In the data below, how many lines contain the word "dtype"? Answer with the number alone.
(Material for this exercise begins)
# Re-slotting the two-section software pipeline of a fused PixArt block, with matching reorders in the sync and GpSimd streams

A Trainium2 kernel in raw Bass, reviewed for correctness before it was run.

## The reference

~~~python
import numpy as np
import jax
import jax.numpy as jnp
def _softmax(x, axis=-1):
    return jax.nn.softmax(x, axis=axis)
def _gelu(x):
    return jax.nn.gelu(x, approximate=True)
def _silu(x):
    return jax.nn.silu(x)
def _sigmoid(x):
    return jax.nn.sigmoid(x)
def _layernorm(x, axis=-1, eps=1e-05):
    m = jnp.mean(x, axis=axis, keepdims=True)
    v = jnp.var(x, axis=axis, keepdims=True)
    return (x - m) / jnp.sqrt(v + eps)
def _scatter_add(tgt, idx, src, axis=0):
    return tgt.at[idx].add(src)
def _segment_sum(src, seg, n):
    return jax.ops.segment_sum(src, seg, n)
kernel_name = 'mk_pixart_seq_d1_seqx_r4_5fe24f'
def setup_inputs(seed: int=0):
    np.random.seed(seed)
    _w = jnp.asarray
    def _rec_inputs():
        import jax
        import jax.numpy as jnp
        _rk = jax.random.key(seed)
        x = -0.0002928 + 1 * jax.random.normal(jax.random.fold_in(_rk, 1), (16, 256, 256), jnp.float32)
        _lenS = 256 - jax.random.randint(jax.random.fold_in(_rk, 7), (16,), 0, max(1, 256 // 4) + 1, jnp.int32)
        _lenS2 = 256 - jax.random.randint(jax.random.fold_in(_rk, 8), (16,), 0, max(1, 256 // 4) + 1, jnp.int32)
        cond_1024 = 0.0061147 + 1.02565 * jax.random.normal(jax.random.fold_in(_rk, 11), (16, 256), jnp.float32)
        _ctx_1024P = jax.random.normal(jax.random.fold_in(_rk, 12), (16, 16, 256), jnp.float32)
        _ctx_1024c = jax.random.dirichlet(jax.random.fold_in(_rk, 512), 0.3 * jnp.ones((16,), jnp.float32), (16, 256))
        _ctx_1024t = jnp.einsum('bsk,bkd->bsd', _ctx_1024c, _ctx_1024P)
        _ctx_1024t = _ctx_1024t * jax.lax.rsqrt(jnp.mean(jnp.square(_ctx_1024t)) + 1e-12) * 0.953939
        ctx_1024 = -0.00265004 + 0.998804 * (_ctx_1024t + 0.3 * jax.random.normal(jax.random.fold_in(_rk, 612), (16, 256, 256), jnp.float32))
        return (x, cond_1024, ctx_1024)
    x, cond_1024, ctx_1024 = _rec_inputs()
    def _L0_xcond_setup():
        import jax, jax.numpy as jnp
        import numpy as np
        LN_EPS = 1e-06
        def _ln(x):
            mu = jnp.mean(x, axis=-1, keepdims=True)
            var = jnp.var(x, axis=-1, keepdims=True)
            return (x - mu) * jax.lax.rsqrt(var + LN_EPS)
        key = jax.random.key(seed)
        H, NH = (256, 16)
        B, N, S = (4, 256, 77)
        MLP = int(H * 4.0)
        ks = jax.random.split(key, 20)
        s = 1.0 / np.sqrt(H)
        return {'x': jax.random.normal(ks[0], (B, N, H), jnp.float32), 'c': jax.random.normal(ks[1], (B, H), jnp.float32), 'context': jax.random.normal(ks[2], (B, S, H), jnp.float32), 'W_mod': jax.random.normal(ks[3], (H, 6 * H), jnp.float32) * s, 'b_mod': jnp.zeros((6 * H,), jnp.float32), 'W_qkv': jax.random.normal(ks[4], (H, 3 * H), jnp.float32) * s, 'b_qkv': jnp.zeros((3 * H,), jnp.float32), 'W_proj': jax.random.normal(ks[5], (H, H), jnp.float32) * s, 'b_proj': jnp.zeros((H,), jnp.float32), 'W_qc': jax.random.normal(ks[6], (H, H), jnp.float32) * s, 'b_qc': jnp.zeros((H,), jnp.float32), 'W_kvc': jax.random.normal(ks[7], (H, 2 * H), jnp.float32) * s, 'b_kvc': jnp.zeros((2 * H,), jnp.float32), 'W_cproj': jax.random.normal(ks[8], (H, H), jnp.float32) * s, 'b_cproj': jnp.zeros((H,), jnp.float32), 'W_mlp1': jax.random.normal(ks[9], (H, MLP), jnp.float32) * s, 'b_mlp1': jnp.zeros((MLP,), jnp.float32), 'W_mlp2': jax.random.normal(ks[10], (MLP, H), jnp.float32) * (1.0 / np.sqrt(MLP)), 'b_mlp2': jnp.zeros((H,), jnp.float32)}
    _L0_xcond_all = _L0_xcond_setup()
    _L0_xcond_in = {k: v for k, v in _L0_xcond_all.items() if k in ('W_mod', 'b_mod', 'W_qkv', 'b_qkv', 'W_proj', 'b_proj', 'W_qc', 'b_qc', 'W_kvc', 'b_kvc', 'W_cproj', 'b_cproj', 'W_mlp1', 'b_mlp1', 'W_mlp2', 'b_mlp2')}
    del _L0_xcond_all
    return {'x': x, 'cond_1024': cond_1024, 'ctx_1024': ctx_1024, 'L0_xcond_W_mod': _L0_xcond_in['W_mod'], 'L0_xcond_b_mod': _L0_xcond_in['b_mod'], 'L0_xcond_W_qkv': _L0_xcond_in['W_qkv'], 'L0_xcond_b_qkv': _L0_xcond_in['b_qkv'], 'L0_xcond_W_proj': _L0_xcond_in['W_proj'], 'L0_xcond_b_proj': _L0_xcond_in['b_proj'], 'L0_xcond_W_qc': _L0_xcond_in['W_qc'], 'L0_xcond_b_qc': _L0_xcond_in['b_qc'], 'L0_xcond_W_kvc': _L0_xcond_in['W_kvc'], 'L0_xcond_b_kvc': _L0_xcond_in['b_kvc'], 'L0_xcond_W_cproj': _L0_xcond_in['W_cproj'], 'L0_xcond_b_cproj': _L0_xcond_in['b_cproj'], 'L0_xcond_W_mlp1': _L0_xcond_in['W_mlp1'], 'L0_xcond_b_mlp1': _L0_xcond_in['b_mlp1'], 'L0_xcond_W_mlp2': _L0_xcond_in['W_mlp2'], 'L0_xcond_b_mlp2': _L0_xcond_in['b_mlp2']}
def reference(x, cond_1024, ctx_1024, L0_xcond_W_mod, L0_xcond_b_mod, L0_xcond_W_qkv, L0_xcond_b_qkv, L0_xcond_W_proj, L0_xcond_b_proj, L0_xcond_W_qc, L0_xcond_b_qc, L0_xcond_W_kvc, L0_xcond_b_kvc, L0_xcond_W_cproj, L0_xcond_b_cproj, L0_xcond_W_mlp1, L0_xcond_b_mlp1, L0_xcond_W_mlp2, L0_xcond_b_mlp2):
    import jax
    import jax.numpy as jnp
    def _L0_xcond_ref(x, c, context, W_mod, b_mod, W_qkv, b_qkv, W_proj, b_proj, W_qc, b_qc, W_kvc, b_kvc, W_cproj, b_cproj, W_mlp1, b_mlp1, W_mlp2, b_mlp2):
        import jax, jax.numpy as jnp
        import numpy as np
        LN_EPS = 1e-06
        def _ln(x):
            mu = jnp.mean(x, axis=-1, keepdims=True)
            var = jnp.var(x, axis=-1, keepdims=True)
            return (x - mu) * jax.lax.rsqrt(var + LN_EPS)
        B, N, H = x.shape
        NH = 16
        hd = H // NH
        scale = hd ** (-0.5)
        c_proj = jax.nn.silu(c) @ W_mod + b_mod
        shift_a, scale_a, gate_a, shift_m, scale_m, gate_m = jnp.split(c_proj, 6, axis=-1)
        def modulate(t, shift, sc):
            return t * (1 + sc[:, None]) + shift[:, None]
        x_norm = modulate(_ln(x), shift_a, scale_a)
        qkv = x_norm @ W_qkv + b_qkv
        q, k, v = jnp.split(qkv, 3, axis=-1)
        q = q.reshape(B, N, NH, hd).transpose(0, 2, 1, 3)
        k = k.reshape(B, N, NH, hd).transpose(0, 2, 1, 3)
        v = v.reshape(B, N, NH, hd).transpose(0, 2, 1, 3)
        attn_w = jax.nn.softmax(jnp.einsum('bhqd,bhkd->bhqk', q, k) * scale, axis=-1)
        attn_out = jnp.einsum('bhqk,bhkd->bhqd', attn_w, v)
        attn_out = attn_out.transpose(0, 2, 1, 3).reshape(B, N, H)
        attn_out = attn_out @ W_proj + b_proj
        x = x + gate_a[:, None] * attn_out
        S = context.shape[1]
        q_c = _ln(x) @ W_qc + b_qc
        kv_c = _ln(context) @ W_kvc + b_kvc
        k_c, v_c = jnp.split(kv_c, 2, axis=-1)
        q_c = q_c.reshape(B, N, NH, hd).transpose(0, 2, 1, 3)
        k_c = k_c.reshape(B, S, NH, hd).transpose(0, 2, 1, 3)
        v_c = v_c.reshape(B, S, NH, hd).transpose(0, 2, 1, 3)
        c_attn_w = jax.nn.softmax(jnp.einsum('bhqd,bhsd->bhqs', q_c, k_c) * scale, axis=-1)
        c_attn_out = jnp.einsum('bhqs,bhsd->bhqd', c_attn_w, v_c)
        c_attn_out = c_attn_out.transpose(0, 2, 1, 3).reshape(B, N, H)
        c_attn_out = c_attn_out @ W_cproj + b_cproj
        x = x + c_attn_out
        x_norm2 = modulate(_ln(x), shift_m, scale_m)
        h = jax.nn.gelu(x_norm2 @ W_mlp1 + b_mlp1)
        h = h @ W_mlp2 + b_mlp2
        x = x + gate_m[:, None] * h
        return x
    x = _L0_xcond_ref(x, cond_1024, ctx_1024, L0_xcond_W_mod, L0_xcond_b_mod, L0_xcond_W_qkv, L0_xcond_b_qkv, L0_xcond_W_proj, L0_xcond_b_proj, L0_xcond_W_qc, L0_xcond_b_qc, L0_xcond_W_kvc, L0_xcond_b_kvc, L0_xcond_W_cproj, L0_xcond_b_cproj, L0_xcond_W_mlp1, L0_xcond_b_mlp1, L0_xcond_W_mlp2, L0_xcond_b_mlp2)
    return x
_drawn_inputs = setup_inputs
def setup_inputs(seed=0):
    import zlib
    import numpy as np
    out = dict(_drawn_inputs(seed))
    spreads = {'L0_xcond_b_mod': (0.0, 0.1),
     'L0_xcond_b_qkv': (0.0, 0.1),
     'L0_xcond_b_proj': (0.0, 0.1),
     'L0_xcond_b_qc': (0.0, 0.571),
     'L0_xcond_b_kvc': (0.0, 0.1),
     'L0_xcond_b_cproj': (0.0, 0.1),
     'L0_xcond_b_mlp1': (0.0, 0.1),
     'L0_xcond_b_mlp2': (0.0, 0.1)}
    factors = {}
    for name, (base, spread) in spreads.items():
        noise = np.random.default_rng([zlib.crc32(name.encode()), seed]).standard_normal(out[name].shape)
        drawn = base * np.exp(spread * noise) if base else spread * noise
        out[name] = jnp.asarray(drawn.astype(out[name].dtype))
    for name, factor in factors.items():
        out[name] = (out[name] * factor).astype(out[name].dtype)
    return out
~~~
(Material for this exercise ends)
*Task result:* 2